As pesquisadoras consideram que esse tema será o principal desta década, assim como o desemprego foi o de maior repercussão entre 2000 e 2010. Segundo o relatório, os crimes são o ponto fraco da América Latina e acabaram substituindo o medo do autoritarismo que marcou vários países latino-americanos. Sem solucionar esses problemas, "dificilmente essas sociedades poderão alcançar democracias de maior qualidade".

Dimas Floriani, coordenador acadêmico da Casa Latino-Americana (Casla), aconselha calma ao analisar os dados. "É preciso considerar o contexto em que a pesquisa foi feita no último ano. A percepção é temporária, depende do momento do país e há uma forte influência da mídia no reforço do medo e violência. Mesmo que você não tenha passado por isso, começa a internalizar esse sentimento", explica.

O sentimento de segurança também é influenciado pelo índice de confiança depositada nas forças do Estado, como a polícia. Um acompanhamento de 1996 a 2011 mostra que, de 2007 em diante, a confiança diminuiu. "A maior presença dos temas violência e insegurança e o sentimento generalizado de que as instituições não respondem adequadamente aos fatos pode ser uma das interpretações. E, em geral, a polícia na América Latina tem sido associada a atos de corrupção por uso de força extrema e outros escândalos", disse Lucía Dammert por e-mail para a Gazeta do Povo. Mas a mudança não depende apenas do Estado. "O Estado é responsável pela segurança, pelo monopólio do uso da força para evitar problemas na administração da justiça. A sociedade tem um papel claro e importante nisto, principalmente na prevenção do delito", diz.
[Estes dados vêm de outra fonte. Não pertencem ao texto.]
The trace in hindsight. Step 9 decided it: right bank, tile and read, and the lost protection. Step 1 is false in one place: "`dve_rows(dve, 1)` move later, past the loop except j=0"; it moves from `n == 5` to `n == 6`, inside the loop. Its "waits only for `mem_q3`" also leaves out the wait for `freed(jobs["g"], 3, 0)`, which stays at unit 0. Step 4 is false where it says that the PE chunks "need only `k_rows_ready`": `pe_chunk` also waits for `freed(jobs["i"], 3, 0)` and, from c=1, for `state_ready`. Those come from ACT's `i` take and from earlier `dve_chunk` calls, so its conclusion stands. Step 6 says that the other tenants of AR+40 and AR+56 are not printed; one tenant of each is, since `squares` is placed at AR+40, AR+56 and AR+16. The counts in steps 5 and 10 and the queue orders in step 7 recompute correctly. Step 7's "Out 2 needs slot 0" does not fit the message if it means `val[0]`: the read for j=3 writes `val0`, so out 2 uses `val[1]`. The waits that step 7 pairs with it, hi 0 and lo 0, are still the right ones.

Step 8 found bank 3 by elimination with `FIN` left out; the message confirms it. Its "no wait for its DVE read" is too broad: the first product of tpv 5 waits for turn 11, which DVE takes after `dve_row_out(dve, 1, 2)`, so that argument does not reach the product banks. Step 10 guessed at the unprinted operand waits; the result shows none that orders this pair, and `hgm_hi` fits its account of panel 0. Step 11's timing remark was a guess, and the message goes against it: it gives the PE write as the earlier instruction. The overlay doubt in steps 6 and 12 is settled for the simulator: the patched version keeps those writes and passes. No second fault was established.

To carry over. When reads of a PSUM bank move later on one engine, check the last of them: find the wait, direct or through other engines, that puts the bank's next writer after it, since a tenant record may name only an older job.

Bruno Peron, mestre em assuntos da América Latina pela Universidade Nacional Autônoma do México, acredita que a violência seja a consequência de uma "falta de coordenação democrática entre as diversas vozes da sociedade" e que o assunto não pode ser isolado. "Estamos falando do efeito, sem pensar muito na causa. Quando falamos em violência, temos de pensar que é um conjunto de fatores, principalmente educativo e cultural. Precisa-se de mais políticas públicas na educação e que isso passe por formação cidadã", explicou por telefone. A solução, grosso modo, envolve prevenção e não punição.